Texte intégral
C'est devenu un lieu commun, une expression banale : la « fracture territoriale ».
Oui, notre pays souffre de voir se former des poches de pauvreté.
Tout le monde est prêt à s'accorder pour dire que la concentration des difficultés sur certains territoires est un processus délétère.
Tout le monde est prêt à dénoncer en cur « les ghettos ».
Certes, mais alors il faut sortir de l'hypocrisie :
s'il existe des ghettos, c'est que d'autres territoires refusent obstinément la mixité sociale.
L'entre-soi est confortable mais quel en est le prix pour notre nation ?
Jusqu'où ce choix politique car il s'agit d'un choix politique est compatible avec le triptyque républicain, notamment les valeurs d'égalité et de fraternité ?
Est-il acceptable que des élus de ces communes, des élus de la République, les premiers magistrats de leur ville, refusent de se mettre en conformité avec la loi ?
La réponse est sans ambiguïté pour ce qui me concerne et je n'ai pas hésité à me rendre dans certaines des communes concernées pour redire que la loi devait être respectée.
Encore dans l'examen du projet de loi égalité citoyenneté qui vient d'être voté en première lecture les masques sont tombés : il y a dans l'hémicycle des complices de la ghettoïsation.
Et c'est souvent ceux qui la dénoncent la plus durement qui par leurs décisions l'entretiennent le plus sûrement.
Nous devons relever le double défi de la solidarité et de la mixité, de la construction et de la diversité des publics.
La moitié des ménages les plus pauvres sont logés dans le privé. Et face à un marché du logement pas toujours maitrisé, les dépenses incompressibles des plus modestes explosent.
C'est là un fait nouveau, car auparavant, ces dépenses incompressibles différaient peu selon les catégories sociales.
En 1979, elles équivalaient à 20 % des ressources pour les plus riches et 24 % pour les plus pauvres.
En 2005, ces dépenses varient de 27 % pour les plus riches à 48 % pour les plus pauvres.
Le logement, c'est la base de la dignité.
Mais comment fait-on pour vivre quand la moitié de ses revenus part en loyer ?
La puissance publique a une responsabilité éminente dans la résolution du problème mais il faut être lucide : elle n'y parviendra pas seule.
Par ailleurs, je ne crois pas non plus à des acteurs privés qui pourraient durablement tiré leur épingle du jeu dans un environnement délabré.
Nous devons donc travailler de concert, chacun avec sa logique propre, mais ensemble autour de quelques objectifs et valeurs communes.
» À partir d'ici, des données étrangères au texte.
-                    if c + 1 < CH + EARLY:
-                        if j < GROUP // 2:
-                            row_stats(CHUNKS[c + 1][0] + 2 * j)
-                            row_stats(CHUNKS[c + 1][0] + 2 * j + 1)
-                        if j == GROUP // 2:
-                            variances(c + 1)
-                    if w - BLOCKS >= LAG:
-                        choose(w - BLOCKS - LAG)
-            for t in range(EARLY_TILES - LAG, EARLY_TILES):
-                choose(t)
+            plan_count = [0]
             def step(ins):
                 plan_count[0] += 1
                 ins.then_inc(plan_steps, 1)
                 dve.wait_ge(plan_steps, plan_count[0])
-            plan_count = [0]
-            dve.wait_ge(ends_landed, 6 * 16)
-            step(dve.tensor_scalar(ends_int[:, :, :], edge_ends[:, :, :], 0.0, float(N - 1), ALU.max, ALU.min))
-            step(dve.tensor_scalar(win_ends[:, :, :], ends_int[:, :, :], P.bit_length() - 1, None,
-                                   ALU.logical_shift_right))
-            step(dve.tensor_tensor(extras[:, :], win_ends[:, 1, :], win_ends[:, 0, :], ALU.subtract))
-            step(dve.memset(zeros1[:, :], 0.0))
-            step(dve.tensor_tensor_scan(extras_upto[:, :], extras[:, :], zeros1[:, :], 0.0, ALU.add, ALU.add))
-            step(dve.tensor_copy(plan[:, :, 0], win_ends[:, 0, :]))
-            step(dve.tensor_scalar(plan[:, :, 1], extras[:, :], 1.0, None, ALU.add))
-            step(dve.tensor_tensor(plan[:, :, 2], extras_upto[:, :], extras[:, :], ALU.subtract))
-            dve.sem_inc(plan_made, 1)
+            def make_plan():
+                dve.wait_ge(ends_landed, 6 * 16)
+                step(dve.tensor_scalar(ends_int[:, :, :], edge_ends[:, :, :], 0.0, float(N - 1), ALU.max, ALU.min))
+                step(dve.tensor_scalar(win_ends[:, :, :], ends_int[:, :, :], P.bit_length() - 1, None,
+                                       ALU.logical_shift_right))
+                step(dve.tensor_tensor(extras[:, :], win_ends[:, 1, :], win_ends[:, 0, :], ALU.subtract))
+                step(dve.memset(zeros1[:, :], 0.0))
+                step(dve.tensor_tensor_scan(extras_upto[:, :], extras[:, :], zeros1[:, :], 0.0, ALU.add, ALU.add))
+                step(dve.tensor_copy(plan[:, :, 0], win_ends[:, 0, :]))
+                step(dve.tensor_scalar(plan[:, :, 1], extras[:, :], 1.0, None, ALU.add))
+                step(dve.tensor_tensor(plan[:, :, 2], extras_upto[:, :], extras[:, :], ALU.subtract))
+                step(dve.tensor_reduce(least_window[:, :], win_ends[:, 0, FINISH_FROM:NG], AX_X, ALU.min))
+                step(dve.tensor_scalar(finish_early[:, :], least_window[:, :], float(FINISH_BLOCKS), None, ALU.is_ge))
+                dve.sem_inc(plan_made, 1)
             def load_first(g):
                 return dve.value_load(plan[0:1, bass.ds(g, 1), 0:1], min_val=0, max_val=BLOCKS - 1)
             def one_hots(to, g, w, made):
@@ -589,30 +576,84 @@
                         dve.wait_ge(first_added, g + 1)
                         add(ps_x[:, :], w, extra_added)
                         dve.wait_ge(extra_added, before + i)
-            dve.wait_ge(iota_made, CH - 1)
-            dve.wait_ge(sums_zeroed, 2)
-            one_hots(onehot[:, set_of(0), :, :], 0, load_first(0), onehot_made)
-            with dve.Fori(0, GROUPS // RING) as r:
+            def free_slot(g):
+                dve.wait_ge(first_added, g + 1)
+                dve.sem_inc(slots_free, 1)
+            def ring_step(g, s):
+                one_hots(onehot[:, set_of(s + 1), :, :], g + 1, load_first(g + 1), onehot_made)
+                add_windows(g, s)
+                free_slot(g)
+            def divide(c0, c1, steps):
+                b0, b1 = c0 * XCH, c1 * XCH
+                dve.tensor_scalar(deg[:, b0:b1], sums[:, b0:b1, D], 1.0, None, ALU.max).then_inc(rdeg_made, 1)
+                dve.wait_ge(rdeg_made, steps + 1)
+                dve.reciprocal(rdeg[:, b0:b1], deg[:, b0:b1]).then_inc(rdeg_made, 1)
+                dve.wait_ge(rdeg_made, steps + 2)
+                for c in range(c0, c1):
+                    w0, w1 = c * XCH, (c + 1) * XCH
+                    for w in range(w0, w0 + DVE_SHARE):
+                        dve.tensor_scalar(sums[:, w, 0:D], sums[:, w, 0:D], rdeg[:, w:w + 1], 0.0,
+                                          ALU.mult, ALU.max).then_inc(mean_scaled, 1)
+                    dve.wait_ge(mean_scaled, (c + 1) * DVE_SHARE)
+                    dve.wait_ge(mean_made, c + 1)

Aux représentants coopératifs que vous êtes, je peux parler de valeurs.
Et ces valeurs guident notre action pour des réalisations très concrètes. L'une d'elle est de permettre à des familles modestes, des couples, d'accéder à la propriété.
Lors de mes déplacements, j'ai rencontré à plusieurs reprises des personnes qui m'ont dit leur bonheur d'avoir pu acquérir leur logement, et d'avoir pu le faire dans un quartier auquel ils étaient attachés.
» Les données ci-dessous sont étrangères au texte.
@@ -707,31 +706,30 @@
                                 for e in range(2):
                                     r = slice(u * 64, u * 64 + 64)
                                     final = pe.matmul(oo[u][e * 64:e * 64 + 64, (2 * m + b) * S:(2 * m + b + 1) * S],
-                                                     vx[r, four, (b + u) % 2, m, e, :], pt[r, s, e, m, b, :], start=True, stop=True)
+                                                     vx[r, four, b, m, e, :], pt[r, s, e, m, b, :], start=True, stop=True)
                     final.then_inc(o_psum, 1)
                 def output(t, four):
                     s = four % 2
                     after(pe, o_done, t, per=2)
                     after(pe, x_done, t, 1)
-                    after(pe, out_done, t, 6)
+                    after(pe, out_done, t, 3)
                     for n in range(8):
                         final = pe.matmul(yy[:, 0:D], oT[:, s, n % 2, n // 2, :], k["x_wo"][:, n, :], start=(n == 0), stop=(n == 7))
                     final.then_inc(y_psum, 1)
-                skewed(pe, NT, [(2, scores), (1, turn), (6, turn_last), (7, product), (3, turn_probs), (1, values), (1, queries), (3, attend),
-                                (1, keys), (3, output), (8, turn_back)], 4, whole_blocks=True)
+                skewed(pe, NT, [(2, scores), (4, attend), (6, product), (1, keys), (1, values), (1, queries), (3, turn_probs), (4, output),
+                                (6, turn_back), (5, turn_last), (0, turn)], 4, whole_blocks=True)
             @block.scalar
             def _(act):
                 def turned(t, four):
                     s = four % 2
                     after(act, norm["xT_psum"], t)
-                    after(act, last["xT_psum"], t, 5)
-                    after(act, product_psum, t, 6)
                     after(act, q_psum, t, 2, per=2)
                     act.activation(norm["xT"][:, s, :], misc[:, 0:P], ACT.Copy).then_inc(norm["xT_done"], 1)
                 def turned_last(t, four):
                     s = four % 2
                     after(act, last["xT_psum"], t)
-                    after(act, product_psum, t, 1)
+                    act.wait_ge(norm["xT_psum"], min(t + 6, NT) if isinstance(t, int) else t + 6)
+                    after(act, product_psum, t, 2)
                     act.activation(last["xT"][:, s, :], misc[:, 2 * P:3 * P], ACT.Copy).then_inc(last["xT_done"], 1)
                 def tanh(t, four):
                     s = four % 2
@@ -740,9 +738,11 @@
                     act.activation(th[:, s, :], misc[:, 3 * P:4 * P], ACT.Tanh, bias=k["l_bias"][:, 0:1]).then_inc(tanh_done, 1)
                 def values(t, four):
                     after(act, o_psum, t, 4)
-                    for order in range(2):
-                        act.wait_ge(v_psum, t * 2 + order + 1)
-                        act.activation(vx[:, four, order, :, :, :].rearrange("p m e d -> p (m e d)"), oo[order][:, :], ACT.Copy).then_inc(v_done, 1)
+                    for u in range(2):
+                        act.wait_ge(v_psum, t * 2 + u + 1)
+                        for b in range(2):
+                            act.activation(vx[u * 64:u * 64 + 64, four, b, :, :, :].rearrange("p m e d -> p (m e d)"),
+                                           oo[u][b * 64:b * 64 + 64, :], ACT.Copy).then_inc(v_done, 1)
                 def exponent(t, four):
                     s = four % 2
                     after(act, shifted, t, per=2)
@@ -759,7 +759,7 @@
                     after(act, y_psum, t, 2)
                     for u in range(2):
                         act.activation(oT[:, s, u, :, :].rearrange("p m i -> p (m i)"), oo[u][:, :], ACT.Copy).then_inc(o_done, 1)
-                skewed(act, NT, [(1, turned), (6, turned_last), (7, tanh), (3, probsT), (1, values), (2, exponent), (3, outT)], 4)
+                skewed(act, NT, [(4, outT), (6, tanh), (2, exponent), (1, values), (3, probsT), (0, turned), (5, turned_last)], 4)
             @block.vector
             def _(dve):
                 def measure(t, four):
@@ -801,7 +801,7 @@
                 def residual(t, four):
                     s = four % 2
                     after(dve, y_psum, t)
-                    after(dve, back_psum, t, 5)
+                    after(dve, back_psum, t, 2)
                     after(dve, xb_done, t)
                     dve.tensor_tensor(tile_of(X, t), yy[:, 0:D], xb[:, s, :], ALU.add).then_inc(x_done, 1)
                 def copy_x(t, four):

Vous connaissez aussi bien que moi la rotation qui existe dans le parc social des quartiers prioritaires : si l'on ne donne pas aux foyers qui sont en ascension sociale l'envie de rester dans le quartier, le renouvellement des populations se fera toujours par le bas de l'échelle des revenus, au détriment de toute mixité.
J'ai conscience que je prêche ici à des convaincus
Des opérations d'accession sociale à la propriété ont été justement menées par vous dans le quartier Briand Peloutier.
L'idée est désormais de changer d'échelle et de donner encore plus d'ampleur à ces programmes d'accession partout en France, à travers la signature d'une convention nationale.
L'Etat, par le biais de l'Anru, encouragera ces programmes par un accès facilité aux aides dédiées.
Je me réjouis que cette convention puisse être aujourd'hui signée et j'espère surtout qu'elle trouvera à se concrétiser rapidement, et en de multiples endroits.
Je vous remercie pour votre engagement.